Flowerhead

  • Flowerhead
  • Turmoil in the Toybox EP [tape] (no label) 1990 
  • ka-BLOOM! (Zoo) 1992 
  • The People's Fuzz (Zoo) 1995 

The six long songs on the self-released Turmoil in the Toybox find this Austin quartet toiling through the same bleary guitar-slog as retro bashers like Thee Hypnotics, only with no sense of style or evident enthusiasm for the form beyond its option of velvet-trousered indulgence, as well as a weak but obvious U2 imitation (“Star-Crossed Days”). Singer/bassist Eric Faust has the kind of voice designed to be heard from the 155th row, which makes the indie format a bit incongruous.

The band’s major-league debut, …ka-BLOOM!, isn’t any better. Replete with too many long songs — most of them of the sterile, neo-psychedelia-cum-’70s-stadium-shaker variety — …ka-BLOOM! is background music for the indiscriminate stoner, as common-sounding as a car horn. (The final line Faust utters in “Sunflower,” the album’s closing track: “Praise the Lord, and pass the goddamn bong.”) The record contains exactly two decent tracks: “Snagglepuss” flows in a pleasant vintage pop vein, while “Everything Is Beautiful” is a determined, slightly grungified post-punk rip poisoned slightly by simplistic lyrics. Elsewhere, attempting to create vast aural landscapes within seven or eight minutes of recording time like some of its ’70s idols, the slackjawed Flowerhead comes up with cliché-burdened tracks like “Oh Shane,” “Acid Reign” (remade from Turmoil) and “Thunderjeff” to no real positive effect.
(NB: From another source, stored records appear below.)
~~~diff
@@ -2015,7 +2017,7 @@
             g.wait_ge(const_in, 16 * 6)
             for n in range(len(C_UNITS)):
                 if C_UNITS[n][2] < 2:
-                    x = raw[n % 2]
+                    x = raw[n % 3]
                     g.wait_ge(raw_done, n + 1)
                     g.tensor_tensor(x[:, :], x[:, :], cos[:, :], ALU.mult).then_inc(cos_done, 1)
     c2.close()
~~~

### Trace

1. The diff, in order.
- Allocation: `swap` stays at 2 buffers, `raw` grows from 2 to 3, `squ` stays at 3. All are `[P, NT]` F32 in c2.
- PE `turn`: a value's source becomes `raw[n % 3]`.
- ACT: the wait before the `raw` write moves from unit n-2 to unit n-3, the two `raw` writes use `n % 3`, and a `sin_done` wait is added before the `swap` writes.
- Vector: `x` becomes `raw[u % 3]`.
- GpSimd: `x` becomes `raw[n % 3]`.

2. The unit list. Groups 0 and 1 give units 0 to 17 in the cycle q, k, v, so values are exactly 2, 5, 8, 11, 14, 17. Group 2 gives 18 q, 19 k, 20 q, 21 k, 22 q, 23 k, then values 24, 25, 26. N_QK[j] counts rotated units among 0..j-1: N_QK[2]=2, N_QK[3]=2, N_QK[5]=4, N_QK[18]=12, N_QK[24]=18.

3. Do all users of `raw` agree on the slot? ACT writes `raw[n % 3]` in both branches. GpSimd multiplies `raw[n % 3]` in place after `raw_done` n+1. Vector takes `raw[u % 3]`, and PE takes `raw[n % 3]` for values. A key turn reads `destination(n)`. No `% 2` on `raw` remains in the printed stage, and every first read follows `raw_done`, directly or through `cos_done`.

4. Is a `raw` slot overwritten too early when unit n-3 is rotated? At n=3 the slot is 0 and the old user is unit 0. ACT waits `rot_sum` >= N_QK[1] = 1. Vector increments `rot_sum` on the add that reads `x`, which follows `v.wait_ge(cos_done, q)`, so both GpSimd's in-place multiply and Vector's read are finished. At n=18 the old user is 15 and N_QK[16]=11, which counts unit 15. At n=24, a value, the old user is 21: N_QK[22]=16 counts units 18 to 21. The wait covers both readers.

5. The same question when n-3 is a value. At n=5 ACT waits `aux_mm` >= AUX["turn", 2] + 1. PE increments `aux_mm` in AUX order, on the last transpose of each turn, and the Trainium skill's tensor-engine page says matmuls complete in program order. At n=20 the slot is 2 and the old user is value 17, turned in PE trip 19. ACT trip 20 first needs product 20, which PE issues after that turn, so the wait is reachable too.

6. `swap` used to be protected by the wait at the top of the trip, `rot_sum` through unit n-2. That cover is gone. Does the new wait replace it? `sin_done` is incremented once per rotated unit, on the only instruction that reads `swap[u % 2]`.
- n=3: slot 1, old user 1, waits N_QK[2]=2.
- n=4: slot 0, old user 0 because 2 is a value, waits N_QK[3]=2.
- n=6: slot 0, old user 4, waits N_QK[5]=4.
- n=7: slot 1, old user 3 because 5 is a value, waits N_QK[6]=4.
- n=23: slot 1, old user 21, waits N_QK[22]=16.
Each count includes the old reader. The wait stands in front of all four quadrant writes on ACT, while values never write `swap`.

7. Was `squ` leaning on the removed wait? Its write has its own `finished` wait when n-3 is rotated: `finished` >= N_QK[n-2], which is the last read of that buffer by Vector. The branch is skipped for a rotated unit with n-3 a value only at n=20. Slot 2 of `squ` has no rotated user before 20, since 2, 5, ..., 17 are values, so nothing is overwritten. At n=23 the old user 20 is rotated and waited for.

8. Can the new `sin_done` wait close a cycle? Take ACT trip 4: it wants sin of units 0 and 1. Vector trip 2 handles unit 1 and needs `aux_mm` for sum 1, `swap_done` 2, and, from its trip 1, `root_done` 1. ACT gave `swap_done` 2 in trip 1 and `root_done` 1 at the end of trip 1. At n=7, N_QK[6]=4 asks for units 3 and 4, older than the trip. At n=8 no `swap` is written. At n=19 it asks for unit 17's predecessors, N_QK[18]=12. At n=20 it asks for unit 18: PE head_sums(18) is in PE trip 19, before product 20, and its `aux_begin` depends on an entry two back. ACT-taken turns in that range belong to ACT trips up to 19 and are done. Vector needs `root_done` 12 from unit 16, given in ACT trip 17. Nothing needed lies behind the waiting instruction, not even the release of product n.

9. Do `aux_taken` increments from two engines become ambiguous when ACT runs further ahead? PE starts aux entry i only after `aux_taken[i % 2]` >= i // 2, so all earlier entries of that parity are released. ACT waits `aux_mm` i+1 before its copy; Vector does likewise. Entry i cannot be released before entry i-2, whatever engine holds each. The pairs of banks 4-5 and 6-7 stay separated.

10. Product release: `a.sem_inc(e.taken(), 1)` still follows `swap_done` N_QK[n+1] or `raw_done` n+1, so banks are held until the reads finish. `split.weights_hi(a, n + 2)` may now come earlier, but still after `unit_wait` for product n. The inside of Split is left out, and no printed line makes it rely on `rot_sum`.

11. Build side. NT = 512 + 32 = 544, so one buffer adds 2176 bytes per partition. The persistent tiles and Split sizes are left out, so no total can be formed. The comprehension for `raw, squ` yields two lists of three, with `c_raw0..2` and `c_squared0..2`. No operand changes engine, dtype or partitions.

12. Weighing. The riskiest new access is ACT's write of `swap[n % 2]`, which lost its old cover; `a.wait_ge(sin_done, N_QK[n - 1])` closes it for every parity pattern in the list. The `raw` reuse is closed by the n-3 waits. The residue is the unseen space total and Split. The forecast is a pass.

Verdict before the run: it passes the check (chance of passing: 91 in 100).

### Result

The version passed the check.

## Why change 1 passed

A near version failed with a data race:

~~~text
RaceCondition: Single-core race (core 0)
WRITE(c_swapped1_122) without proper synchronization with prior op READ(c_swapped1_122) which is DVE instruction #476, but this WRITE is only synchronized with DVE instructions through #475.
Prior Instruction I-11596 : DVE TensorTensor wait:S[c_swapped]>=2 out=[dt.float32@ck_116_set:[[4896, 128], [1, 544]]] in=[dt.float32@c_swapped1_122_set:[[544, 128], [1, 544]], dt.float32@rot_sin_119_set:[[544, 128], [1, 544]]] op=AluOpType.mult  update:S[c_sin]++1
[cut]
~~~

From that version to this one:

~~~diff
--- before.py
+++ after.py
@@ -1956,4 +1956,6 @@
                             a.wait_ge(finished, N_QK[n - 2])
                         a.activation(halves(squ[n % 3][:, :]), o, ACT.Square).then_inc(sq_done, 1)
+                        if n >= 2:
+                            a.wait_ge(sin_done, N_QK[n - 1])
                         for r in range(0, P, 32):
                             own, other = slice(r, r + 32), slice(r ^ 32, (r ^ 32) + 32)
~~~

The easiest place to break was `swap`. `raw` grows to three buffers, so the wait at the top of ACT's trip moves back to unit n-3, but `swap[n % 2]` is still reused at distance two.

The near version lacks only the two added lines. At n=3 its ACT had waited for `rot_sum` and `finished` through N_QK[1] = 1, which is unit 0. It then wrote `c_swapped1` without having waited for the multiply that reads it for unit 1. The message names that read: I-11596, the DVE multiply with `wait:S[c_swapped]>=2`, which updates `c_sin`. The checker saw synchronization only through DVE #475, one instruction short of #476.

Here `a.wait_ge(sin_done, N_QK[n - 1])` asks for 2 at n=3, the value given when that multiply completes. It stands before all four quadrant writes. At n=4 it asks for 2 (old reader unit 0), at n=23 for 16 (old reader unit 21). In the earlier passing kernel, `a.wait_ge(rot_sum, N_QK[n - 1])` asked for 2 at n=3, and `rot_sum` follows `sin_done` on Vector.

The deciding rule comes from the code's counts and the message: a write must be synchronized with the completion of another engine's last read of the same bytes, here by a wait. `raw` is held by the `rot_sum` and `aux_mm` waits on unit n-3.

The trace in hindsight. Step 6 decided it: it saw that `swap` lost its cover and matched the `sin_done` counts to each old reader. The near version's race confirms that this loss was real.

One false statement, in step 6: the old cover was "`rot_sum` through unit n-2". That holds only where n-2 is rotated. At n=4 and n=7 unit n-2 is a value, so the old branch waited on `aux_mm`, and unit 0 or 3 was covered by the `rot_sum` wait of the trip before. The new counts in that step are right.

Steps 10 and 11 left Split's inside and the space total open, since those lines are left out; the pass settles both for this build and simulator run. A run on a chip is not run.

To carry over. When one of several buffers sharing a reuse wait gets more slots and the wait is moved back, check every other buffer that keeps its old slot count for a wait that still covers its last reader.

The People’s Fuzz is even more overblown and pretentious. Where …ka-BLOOM! was at least endurable, this bubbles the tritest, safest and most predictable late-’60s and early-’70s formulae into 73 minutes of unmitigated boredom (a third of it devoted to an untitled bonus track of Martian rainforest sound effects) that can’t decide from one verse to the next whether to ape the Beatles, Flaming Lips, Bad Company, Marshall Tucker, Blue Cheer or Styx. The songs are shorter this time, but the band remains mired in its witless regression.